Skirting now the banks of the Crocodile, they disturb flocks of teal, widgeon, water-hen, and other aquatic birds. At length they give a view halloo, for the old homestead is in sight. This scares a flock of cockatoos that are camping in the river gums, after an early morning's poaching expedition to the adjacent maize-fields, and brings out the station dogs with a babble of barking, as they pound up the track with a final spurt.

"Breakfast ready, Ah Fat?" sings out Sandy, as the boys come rushing into the kitchen from the stables.

"Leddy? Tes, allee globble upee! Missee say no kleep anyling for bad boy. Lockee allee glub." Ah Fat's twinkling, humorous eyes redeemed his hatchet face and stolid countenance.

"It's all right, fellows. He's only pokin' borak at us," said Sandy, giving the Celestial a familiar slap. "Come along, I'm as hungry as a hunter. They've only started, I know."
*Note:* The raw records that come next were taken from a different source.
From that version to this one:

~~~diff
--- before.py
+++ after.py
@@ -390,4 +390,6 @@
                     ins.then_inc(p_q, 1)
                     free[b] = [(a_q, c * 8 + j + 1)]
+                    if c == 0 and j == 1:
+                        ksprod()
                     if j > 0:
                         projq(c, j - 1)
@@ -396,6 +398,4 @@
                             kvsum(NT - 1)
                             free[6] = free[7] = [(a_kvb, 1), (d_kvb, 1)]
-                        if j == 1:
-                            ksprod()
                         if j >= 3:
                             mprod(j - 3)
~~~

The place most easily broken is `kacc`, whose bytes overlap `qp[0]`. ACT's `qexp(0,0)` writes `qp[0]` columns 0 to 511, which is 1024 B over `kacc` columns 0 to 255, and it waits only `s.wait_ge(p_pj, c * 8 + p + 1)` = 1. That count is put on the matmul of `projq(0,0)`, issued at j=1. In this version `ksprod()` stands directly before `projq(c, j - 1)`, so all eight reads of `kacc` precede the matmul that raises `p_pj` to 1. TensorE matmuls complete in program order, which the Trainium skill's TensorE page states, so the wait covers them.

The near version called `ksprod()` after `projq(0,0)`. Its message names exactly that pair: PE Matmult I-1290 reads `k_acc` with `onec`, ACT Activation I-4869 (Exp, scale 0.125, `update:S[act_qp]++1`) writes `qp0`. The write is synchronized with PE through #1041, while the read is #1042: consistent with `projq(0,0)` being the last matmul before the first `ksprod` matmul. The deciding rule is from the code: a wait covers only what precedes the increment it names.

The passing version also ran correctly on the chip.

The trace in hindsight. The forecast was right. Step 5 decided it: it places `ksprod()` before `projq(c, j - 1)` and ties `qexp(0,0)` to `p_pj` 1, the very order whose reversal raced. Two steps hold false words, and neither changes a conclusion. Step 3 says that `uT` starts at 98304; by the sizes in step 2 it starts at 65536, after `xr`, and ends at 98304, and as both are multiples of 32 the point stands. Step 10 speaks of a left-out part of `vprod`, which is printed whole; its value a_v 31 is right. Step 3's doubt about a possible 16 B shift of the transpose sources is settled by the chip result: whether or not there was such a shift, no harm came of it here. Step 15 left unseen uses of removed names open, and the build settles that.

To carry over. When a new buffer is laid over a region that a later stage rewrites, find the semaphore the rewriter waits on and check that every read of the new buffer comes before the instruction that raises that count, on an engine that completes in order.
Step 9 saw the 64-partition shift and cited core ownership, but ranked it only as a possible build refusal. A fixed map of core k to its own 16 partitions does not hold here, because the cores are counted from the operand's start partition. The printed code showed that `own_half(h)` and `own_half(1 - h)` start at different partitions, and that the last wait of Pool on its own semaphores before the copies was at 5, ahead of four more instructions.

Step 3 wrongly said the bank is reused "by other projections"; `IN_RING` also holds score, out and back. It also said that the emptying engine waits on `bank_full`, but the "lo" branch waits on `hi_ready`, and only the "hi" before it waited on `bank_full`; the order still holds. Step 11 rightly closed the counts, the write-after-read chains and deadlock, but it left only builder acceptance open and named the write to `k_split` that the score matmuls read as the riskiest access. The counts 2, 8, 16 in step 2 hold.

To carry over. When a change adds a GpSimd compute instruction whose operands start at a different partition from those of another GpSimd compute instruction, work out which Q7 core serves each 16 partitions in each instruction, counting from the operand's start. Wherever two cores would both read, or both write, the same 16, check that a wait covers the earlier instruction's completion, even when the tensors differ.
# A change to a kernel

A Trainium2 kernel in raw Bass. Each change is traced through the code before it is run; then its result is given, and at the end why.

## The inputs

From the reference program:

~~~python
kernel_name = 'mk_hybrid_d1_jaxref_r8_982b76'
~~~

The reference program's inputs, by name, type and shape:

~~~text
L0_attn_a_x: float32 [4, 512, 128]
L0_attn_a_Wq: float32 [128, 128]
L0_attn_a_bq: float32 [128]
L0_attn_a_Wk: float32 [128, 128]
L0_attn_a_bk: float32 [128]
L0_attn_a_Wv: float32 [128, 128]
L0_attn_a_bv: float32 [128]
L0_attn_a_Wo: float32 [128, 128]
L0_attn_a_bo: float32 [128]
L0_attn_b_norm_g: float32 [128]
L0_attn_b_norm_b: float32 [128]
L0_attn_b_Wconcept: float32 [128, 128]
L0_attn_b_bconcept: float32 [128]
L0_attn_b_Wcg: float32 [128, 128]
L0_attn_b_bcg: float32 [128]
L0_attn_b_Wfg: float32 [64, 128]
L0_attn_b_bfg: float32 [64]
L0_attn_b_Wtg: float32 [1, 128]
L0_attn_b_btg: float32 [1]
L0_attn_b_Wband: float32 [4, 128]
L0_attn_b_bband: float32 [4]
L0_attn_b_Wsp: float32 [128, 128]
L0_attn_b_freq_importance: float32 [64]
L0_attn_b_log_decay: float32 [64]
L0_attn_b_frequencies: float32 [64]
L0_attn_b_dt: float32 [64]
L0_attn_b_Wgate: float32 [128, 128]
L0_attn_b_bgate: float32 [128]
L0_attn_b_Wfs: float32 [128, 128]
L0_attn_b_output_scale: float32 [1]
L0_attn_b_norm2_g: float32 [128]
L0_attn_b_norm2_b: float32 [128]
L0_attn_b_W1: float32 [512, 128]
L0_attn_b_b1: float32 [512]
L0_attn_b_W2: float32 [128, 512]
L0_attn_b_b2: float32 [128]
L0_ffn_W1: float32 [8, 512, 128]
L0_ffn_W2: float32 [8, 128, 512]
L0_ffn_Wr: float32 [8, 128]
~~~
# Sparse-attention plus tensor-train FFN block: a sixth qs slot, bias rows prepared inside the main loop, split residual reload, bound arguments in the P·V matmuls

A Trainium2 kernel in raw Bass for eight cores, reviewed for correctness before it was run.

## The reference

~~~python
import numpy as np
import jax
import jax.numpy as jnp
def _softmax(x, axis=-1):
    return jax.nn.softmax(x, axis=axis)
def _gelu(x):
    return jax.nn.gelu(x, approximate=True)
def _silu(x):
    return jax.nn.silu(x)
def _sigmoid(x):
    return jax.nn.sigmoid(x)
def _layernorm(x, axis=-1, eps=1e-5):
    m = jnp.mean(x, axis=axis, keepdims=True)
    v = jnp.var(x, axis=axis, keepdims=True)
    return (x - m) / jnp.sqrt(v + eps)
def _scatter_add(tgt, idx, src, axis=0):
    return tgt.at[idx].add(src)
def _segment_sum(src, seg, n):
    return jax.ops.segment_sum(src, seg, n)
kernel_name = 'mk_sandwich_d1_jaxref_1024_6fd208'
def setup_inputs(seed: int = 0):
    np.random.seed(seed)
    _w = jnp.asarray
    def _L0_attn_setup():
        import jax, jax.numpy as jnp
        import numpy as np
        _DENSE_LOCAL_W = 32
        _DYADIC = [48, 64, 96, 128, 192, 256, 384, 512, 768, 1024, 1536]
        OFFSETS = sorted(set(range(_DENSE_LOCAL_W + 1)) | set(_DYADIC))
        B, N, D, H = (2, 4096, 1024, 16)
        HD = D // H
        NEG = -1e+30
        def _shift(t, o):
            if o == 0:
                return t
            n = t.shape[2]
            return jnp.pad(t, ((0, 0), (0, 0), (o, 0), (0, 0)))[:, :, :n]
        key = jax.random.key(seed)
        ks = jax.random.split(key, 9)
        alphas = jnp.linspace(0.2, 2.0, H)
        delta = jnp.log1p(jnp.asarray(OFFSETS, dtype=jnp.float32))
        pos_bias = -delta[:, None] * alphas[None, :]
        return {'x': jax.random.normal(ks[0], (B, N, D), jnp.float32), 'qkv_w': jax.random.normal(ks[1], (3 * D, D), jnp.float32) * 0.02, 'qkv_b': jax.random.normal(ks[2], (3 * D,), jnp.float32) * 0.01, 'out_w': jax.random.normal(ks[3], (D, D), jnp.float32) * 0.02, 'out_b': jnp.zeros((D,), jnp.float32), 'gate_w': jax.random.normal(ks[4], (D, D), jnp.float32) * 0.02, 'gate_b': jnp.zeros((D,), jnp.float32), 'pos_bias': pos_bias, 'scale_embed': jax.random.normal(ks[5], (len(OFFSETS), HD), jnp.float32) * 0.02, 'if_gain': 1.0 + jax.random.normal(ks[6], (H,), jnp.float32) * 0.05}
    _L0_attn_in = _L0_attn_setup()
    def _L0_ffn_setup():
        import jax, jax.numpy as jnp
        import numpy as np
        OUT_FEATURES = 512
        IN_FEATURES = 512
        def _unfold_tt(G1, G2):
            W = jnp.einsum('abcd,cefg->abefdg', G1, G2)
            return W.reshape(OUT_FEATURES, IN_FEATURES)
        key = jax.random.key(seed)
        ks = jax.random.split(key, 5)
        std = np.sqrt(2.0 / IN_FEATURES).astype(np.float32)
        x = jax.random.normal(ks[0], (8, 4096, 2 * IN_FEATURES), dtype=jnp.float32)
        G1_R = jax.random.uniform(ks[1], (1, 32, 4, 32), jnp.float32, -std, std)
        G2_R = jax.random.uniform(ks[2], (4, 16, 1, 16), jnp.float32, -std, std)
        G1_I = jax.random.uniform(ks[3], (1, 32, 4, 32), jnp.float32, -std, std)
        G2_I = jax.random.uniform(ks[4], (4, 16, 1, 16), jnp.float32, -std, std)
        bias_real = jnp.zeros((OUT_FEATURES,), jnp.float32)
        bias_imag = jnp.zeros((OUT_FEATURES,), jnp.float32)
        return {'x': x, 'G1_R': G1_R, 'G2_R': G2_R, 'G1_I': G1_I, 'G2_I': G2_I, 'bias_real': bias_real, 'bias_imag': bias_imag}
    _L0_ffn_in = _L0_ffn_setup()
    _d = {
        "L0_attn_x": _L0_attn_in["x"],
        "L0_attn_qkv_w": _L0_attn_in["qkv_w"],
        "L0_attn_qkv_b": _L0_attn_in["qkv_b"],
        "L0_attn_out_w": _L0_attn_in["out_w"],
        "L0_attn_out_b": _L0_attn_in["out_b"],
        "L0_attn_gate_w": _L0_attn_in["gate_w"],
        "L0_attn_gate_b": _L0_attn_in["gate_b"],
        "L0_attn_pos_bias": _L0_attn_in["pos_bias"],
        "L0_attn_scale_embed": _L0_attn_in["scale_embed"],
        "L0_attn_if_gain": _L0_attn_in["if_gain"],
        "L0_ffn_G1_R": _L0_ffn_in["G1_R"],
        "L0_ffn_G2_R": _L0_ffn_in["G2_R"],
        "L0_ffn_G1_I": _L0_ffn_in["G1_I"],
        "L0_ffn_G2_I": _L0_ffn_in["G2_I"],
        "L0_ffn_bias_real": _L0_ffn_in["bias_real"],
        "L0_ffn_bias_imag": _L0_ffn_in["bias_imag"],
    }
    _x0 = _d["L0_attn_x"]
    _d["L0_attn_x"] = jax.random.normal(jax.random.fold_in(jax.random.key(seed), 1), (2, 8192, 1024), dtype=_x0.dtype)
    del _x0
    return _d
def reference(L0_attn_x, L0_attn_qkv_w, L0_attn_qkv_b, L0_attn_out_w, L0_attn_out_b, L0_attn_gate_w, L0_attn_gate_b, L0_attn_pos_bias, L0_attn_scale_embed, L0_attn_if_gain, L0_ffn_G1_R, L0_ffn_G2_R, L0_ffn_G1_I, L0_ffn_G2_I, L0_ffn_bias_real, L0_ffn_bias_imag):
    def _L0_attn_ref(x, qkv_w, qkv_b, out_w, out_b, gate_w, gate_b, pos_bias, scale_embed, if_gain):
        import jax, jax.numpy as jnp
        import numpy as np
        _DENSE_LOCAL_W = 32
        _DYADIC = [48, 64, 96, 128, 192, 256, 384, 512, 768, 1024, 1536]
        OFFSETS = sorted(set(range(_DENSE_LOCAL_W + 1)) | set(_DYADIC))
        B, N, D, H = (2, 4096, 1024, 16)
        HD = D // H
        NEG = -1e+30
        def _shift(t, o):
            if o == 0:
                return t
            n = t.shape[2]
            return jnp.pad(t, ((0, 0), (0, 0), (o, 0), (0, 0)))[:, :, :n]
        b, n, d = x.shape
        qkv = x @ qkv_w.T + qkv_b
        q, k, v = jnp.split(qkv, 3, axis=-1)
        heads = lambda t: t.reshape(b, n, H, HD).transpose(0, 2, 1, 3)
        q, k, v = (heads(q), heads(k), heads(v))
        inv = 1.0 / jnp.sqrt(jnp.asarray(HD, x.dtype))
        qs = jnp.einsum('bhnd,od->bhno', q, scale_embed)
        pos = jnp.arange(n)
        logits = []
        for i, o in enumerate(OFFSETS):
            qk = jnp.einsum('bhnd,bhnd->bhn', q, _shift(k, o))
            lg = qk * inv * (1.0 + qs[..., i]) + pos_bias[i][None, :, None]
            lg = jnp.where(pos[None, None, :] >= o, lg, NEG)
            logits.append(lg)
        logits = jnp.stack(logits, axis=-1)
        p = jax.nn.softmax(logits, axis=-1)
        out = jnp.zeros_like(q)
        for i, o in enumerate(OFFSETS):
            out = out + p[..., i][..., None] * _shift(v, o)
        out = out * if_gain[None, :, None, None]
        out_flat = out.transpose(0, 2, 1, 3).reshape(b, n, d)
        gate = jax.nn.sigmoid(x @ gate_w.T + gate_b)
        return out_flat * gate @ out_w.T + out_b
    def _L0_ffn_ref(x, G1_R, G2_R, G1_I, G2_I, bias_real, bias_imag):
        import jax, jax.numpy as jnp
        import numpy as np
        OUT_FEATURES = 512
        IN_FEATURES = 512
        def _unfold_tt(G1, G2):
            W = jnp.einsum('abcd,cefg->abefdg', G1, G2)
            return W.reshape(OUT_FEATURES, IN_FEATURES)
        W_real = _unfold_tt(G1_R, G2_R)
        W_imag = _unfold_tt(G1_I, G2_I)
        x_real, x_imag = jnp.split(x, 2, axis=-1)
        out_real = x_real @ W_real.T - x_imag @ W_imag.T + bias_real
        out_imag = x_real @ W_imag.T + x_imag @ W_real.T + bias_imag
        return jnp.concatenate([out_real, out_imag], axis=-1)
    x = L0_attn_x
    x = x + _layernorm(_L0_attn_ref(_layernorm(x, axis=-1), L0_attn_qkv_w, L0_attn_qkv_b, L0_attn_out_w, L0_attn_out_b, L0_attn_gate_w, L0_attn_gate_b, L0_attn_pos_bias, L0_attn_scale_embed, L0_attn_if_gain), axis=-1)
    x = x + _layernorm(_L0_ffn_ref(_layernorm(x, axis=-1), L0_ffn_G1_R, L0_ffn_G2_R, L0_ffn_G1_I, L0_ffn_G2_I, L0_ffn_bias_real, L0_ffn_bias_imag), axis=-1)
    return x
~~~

The family were seated, heads were bent, and Mr. M'Intyre was saying the long Scotch grace, when the boys burst into the room with a fine clatter. The rude intrusion brought a severe remonstrance from that gentleman when the exercise was concluded. Mrs. M'Intyre—always ready to defend the boys and to champion them, to condone their faults and to extol their virtues, in which she was wise or otherwise, as the reader may decide—broke in with a Christmas greeting. For a minute there was a fusillade of "Merry Christmas to you and many of them!"

"Now, boys, take your seats before breakfast's cold."

On proceeding to their places the boys stood stock still, for there, resting against their respective chairs, stood three brand-new, double-barrel shot-guns.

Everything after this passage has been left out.